If you decide to file for bankruptcy, it is likely because you have overwhelming debt. You may have been trying to pay it back on your own, but it becomes clear that it will be impossible for you to do so. The bankruptcy filing can help you consolidate that debt into a repayment plan or liquidate non-exempt assets so that the rest of the debt can be forgiven.
Does that mean you can include any type of debt at all? It does not. While you certainly may want to include things like credit card debt or medical bills, there are certain types of debt that you cannot discharge through bankruptcy.
Family law orders
To begin with, there are some financial court orders that can be issued during a family law case, such as a divorce. Perhaps you have been ordered to pay spousal support to your ex. Maybe you have been ordered to pay child support. These financial obligations are going to remain, even if you discharge other debts in bankruptcy. If you want to address them, you have to ask the court to modify the support order directly.
Back taxes
Similarly, if you owe back taxes, such as unpaid income taxes, you typically cannot discharge them through bankruptcy.
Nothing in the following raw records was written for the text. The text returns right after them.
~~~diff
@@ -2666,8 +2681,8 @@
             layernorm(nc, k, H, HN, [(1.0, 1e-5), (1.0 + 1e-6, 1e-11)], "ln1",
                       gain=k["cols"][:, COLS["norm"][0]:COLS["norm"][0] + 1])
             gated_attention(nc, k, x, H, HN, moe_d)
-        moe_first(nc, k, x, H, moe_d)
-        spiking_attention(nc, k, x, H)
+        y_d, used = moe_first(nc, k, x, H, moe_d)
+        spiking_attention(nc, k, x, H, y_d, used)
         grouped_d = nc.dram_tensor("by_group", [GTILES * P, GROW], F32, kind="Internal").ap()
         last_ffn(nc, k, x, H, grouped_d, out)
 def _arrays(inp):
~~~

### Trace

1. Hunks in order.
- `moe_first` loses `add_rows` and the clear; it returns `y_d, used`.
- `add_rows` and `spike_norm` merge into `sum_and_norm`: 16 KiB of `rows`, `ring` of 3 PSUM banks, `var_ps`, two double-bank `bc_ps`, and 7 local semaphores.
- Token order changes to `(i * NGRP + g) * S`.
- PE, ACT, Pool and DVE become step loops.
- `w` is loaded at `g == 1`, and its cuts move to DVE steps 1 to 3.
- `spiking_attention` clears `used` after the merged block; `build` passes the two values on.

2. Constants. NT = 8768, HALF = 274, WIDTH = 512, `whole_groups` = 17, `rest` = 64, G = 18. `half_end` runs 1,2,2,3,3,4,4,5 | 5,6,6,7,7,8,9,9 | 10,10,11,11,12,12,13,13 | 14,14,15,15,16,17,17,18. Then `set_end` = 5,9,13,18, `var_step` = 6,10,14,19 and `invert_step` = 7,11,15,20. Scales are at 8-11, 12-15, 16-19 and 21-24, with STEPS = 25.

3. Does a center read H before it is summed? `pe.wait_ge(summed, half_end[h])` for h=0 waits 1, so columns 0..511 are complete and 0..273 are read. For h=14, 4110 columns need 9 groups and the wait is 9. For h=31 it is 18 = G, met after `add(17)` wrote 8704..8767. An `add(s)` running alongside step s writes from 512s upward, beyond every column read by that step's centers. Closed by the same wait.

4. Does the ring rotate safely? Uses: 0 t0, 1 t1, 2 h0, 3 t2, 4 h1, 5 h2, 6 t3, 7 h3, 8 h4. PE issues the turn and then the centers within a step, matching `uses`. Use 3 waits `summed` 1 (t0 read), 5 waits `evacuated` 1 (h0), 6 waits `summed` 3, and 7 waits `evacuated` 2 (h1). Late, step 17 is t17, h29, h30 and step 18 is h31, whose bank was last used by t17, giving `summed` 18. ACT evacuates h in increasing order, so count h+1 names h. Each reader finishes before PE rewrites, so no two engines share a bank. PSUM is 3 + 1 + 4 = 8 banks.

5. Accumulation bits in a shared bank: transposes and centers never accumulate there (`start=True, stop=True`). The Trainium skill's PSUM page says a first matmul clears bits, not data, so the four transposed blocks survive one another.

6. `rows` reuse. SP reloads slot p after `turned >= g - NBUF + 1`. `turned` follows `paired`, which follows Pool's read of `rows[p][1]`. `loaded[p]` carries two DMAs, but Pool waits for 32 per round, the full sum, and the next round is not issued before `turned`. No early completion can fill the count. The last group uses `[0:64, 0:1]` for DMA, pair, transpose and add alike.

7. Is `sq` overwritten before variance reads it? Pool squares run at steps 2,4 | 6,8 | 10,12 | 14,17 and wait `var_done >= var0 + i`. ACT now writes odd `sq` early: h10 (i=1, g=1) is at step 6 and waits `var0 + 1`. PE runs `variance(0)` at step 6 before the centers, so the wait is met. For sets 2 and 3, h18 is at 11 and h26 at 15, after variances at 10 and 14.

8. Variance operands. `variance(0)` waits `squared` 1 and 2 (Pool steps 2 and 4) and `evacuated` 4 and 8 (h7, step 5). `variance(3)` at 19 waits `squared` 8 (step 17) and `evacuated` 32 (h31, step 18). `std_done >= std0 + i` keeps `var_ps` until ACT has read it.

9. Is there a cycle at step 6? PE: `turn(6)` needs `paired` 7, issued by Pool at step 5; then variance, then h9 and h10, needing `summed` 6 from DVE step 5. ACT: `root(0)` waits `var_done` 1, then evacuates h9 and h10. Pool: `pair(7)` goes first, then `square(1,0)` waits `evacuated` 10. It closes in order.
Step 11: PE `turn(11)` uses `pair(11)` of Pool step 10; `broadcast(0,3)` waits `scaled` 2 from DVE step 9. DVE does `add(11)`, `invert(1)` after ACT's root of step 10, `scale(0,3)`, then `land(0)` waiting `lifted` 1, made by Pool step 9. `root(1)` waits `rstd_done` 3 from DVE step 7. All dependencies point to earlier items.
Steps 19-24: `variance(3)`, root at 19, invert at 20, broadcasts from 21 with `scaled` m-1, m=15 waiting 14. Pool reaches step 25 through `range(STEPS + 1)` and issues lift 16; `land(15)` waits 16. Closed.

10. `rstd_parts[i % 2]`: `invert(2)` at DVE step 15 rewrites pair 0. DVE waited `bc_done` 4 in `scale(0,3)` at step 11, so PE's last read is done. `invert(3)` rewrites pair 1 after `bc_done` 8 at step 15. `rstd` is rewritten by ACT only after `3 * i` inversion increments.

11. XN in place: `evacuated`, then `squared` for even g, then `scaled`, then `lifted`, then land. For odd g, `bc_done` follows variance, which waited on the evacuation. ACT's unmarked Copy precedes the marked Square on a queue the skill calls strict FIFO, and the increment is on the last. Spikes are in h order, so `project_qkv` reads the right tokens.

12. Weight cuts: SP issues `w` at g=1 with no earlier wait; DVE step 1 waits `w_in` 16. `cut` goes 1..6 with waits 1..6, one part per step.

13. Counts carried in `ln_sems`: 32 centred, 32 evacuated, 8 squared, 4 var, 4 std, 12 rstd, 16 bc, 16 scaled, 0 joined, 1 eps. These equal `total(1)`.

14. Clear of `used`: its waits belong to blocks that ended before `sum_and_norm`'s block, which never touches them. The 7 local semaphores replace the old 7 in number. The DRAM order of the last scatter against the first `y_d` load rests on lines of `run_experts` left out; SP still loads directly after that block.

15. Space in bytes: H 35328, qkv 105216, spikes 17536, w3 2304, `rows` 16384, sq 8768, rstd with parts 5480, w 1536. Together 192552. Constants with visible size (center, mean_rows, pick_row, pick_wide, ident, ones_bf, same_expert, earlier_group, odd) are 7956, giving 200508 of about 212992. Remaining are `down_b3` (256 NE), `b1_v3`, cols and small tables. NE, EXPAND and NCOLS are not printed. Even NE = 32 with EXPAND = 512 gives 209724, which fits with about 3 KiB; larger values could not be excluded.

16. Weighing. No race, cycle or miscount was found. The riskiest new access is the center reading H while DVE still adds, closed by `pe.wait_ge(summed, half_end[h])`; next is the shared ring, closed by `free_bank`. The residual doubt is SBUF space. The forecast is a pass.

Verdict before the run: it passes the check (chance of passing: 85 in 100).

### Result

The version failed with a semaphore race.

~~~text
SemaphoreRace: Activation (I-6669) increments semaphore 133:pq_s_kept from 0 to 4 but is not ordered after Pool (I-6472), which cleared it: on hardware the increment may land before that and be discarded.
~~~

Instead, you need to work with the IRS or other tax entity to set up a repayment plan or an offer in compromise.
Student loans
There are some situations in which you can seek relief from student loans if you can demonstrate that they create an undue financial hardship. However, in most cases, you are unable to discharge student loans through bankruptcy.
Exploring your options
It is important to know what can and cannot be included in a bankruptcy filing. As you work your way through the process, be sure you understand all of your legal options.